As we still have the high bit of the fraction; zero is easy; the mantissa = 0. There are no other special cases.
No other number in a floating point system is absolute why in the hell should should people consider zero a special case. n/0 is in fact n/error. A very large number is the answer; not infinity; not an exception or anything else.
Give infinity exponent a name so it is easy to find where we deal with it.
$7FFFFFFF CONSTANT #infinity
1 = 4000 0000 0000 0001 That is .5*2 2 = 4000 0000 0000 0002 That is .5*4 3 = 6000 0000 0000 0002 That is .75*4 etc.
d-to-f FLOATING
( d -- ) ( F: -- r ) or ( d -- r )
r is the floating-point equivalent of d. An ambiguous condition exists if d cannot be precisely represented as a floating-point value.
CODE D>F ( low high -- m e )
S )+ D1 MOV \ high
S )+ D0 MOV \ low
D1 D2 MOV
D0 D2 OR EQ IF
D0 S -) MOV
D0 S -) MOV
RTS
THEN
0 # D2 MOV
D1 TST MI IF
D0 NEG
D1 NEGX MI IF
\ the negative number that can't be positive.
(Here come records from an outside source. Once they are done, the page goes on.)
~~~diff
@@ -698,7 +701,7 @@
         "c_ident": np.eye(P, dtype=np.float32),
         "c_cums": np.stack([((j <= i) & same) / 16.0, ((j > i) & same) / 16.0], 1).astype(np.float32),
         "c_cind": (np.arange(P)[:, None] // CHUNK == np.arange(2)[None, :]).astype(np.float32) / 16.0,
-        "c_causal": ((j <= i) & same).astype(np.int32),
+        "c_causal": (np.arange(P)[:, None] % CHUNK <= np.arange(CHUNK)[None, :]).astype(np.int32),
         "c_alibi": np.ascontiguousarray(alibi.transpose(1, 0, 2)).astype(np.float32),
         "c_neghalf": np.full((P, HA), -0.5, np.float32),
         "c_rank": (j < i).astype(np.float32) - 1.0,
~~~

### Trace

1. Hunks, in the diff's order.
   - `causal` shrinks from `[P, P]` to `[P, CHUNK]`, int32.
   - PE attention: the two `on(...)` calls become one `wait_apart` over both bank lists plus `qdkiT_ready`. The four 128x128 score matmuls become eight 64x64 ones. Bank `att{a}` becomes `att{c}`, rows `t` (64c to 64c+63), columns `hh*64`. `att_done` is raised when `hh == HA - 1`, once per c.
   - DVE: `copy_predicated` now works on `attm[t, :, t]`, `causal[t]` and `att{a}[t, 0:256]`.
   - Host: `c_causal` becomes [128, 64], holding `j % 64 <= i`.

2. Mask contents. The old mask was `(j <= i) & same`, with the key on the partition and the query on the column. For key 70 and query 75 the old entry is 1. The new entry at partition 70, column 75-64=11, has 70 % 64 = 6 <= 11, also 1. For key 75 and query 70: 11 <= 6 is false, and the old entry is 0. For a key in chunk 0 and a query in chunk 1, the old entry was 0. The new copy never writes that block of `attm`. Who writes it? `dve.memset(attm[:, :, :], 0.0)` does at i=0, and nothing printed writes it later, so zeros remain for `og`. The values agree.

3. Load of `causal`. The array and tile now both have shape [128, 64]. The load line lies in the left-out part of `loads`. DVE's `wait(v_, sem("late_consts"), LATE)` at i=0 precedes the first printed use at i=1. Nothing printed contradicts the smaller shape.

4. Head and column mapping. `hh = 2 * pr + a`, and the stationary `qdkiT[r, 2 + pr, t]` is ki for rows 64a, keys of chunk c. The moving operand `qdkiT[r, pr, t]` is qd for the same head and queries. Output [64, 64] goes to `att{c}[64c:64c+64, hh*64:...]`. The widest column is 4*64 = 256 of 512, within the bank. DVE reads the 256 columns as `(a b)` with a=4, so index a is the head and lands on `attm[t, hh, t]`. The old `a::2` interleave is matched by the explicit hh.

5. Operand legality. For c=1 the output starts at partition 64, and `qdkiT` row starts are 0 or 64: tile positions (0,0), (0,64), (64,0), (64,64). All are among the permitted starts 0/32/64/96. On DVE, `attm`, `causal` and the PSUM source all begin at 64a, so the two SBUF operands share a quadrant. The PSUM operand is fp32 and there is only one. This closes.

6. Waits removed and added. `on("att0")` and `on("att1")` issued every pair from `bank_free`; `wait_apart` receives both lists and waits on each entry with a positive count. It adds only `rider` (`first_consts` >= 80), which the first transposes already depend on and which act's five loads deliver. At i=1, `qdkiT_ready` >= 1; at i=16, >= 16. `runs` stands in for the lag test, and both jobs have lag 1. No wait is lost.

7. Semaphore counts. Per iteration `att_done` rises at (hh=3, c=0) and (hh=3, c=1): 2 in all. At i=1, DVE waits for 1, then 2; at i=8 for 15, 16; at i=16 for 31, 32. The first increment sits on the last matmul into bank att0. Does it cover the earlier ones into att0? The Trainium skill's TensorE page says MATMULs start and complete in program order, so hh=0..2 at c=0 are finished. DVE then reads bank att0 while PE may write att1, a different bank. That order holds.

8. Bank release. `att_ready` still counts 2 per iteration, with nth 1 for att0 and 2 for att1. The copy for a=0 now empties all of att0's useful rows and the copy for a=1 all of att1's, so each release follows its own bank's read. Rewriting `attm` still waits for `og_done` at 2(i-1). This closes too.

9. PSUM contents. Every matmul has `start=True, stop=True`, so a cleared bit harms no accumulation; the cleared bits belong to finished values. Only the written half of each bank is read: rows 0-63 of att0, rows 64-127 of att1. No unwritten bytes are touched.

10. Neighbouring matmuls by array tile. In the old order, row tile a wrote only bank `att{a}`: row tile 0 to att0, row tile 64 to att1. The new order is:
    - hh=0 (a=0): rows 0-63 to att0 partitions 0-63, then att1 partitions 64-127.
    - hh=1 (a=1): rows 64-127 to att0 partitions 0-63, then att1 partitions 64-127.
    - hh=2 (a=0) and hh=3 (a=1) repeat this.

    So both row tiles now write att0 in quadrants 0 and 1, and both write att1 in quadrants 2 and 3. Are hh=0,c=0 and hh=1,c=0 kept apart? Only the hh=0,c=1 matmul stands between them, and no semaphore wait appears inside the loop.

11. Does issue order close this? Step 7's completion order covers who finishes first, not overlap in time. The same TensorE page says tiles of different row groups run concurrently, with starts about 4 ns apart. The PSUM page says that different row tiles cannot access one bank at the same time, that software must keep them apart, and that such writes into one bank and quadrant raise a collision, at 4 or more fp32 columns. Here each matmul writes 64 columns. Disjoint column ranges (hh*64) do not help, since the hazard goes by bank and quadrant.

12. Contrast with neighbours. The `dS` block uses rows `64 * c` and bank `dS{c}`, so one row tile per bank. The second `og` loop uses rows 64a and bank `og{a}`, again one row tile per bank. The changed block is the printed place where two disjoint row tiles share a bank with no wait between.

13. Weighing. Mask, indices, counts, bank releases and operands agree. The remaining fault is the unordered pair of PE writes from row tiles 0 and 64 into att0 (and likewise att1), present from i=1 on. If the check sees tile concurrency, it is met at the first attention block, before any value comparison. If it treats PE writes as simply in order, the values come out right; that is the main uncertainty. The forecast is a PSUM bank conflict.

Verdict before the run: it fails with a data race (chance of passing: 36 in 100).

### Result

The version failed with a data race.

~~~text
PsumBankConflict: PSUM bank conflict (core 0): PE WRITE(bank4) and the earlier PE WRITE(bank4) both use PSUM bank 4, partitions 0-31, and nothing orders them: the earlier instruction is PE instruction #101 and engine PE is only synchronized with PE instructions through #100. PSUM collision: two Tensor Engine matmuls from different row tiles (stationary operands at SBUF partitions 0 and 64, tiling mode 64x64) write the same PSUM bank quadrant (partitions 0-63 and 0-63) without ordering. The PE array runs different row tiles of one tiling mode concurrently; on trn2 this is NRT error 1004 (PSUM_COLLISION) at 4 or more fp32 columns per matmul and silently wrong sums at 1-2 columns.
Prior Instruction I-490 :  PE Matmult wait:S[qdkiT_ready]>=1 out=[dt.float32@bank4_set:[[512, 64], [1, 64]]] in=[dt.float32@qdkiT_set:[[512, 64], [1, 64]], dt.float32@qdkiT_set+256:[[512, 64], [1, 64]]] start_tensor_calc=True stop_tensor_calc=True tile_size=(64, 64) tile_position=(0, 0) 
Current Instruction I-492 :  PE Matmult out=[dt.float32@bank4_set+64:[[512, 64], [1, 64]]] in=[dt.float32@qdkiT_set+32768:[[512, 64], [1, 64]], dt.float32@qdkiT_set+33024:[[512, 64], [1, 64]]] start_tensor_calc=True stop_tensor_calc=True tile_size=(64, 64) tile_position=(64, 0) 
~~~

\ Poor depressed negative.
\ $80000000 00000000 ->
$C0000000 # S -) MOV
$00000040 # S -) MOV
RTS
THEN
$3F # D3 MOV \ each shift left decreases this value by 1
BEGIN
\ double shift left; the coldfire is not strong in this area.
1 # D1 ASL
1 # D0 ASL
D2 D1 ADDX
MI IF \ high bit set
\ shift back one
\ Remember we only need high word now.
1 # D1 LSR
D1 NEG
D1 S -) MOV
D3 S -) MOV
RTS
THEN
1 # D3 SUB
BRA
ELSE
$3F # D3 MOV \ each shift left decreases this value by 1
BEGIN
1 # D1 ASL
1 # D0 ASL
D2 D1 ADDX MI IF \ high bit set
1 # D1 LSR
D1 S -) MOV
D3 S -) MOV
RTS
THEN
1 # D3 SUB
BRA
THEN
NEXT
.S .( after D>F)
f-to-d FLOATING
( -- d ) ( F: r -- ) or ( r -- d )
d is the double-cell signed-integer equivalent of the integer portion of r. The fractional portion of r is discarded. An ambiguous condition exists if the integer portion of r cannot be precisely represented as a double-cell signed integer.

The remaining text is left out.